Development of phenotypic indexes for the description of morphological injury in breast cancer cell mitochondria

Background: Mitochondriopathy has been recently rekindled as new cancer theory. We report on structural damage of breast-infiltrating ductal carcinoma (IDC) mitochondria characterised by reduced expression levels of the oxidative phosphorylation system (OXPHOS). Methods: Mitochondria from HMC-1 (human mammary carcinoma) and HMEC (human mammary epithelial cell) cultures, traced by Mitotracker, were assayed for OXPHOS expression levels using cryo-immunoelectron microscopy (CIEM) quantitative labelling and fluorescence immunolabelling on unfractionated HMC-1 and HEMC cells. Convolution degeneration was established by transmission electron microscopy (TEM).

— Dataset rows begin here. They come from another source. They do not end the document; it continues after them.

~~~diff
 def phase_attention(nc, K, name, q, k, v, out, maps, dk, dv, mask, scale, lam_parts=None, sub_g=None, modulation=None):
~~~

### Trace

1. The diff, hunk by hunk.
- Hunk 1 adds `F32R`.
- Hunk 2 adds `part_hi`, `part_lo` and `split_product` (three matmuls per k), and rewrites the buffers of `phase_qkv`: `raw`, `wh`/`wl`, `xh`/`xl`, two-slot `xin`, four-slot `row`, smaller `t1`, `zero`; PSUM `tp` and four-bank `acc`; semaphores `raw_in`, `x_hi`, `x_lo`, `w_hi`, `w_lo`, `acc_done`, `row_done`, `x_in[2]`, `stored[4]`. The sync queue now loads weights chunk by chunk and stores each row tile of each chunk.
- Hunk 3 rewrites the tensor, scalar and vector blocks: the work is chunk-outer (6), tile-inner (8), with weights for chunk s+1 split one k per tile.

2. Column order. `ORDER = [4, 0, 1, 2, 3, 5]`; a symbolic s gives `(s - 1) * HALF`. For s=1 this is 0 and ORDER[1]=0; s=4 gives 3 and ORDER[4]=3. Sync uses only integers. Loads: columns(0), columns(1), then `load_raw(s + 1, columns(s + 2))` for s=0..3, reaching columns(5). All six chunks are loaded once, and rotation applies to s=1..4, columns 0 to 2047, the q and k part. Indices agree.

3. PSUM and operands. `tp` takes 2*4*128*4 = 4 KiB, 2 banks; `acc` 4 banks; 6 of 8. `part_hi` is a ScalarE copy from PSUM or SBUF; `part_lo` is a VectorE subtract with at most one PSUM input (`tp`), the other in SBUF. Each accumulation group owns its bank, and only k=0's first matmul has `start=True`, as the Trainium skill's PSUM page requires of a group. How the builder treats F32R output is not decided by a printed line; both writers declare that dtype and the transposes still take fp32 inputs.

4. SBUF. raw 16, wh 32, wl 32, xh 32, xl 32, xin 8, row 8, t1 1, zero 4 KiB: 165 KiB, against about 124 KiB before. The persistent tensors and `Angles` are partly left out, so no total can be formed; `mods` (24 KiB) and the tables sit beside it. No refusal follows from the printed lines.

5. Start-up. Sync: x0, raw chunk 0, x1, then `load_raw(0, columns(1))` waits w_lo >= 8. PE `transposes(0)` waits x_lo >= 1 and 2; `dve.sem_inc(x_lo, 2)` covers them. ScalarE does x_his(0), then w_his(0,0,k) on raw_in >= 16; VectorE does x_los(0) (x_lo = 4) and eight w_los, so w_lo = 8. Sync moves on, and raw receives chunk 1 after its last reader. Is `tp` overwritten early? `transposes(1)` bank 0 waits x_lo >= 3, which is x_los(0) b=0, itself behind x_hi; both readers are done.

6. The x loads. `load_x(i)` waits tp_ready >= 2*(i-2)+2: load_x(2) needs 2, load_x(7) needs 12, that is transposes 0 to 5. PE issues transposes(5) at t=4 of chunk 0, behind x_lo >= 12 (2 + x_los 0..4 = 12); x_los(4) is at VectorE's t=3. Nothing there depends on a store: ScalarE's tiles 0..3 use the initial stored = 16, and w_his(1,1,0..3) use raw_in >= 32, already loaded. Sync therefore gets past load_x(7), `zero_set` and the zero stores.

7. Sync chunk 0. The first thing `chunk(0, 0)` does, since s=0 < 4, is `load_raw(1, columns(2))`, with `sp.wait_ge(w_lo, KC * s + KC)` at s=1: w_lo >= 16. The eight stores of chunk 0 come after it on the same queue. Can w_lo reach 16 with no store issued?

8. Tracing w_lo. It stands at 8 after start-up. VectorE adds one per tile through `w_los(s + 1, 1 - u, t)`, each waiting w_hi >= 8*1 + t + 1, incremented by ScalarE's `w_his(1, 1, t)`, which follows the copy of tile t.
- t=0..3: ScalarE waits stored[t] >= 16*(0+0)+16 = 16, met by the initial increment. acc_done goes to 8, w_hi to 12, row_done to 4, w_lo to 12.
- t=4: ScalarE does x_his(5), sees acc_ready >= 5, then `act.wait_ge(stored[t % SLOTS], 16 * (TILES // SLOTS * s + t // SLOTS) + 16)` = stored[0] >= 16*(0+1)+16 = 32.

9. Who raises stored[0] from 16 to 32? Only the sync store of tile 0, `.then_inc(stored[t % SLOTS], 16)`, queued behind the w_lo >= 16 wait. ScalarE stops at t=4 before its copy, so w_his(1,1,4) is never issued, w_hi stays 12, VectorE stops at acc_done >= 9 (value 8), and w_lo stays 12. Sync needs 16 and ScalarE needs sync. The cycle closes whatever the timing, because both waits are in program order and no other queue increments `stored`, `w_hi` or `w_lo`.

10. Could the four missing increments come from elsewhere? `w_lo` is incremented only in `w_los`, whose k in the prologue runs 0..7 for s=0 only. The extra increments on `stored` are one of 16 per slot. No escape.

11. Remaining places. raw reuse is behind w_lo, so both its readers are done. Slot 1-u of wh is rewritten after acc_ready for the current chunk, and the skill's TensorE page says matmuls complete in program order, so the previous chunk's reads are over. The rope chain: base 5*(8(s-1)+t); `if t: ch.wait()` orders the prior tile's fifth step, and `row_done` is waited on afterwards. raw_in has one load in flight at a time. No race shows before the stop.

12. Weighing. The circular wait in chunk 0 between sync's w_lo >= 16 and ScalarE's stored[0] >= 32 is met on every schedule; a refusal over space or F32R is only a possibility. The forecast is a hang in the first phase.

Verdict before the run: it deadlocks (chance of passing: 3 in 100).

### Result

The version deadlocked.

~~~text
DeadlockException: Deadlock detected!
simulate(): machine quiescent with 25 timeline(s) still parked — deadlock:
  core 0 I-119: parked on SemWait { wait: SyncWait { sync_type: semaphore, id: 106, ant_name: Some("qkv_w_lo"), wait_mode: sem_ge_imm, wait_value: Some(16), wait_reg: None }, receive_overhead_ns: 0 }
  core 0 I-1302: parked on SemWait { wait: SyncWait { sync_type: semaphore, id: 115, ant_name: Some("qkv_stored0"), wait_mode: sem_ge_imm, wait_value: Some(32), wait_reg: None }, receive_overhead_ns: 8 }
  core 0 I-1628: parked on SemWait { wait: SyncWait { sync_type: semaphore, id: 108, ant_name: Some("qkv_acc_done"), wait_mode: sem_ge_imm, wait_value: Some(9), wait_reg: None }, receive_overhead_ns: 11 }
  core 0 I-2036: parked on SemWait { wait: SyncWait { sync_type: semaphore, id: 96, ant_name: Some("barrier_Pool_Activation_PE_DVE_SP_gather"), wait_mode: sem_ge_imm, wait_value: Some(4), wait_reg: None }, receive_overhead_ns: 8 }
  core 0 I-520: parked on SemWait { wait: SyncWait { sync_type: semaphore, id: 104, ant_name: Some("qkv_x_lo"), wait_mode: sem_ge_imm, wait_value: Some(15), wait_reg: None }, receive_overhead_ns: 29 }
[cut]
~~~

Twenty different cell sections for both HMC-1 and HEMC cells, including 65 and 72 mitochondria, respectively, were randomly recorded and quantitatively analyzed for the percentage of area occupied by intact cristae to provide a grading of mitochondrial damage (cristae loss index). Results: Depressed expression levels were detected for all HMC-1 OXPHOS complexes by CIEM. Normalized labelling density (HEMC/HMC-1), expressed as colloidal gold particles/mitochondrial area (ρ) provided the following values: 1.77 for the NADH-ubiquinone oxidoreductase complex I NDUFS3; 1.86 for the succinate- dehydrogenase complex II SDH-B protein; 1.63 for the ubiquinol cytochrome c reductase complex III UQCRC2; 4.88 and 1.58 for the cytochrome-oxidase complex IV (CO) subunit I and IV, respectively; 2.70 for the ATP-synthase complex V F1β protein. Fluorescence immunolabelling confirmed CIEM quantitative data. MitoTracker's co-staining showed altered membrane potential and permeability. Injury grading was categorised assigning three levels of morphological damage: i) severe, ii) moderate, iii) slight, corresponding to 0 % (6.2 % and 1.4 % for HMC-1 and HMEC, respectively), 1–50 % (21.5 % and 2.8 % for HMC-1 and HMEC, respectively) and 51–75 % (44.6 % and 15.3 % for HMC-1 and HMEC, respectively) of area occupied by intact cristae (p<0.0001, χ2Test). The entire HMC-1 mitochondrial damage resulted 3.7 times higher than that observed for HMEC cells (72.3HMC-1 %/19.5HMEC %). Conclusions: New phenotypic harm indexes for IDC cell mitochondria might provide new hallmarks in breast cancer cell biology. No significant financial relationships to disclose.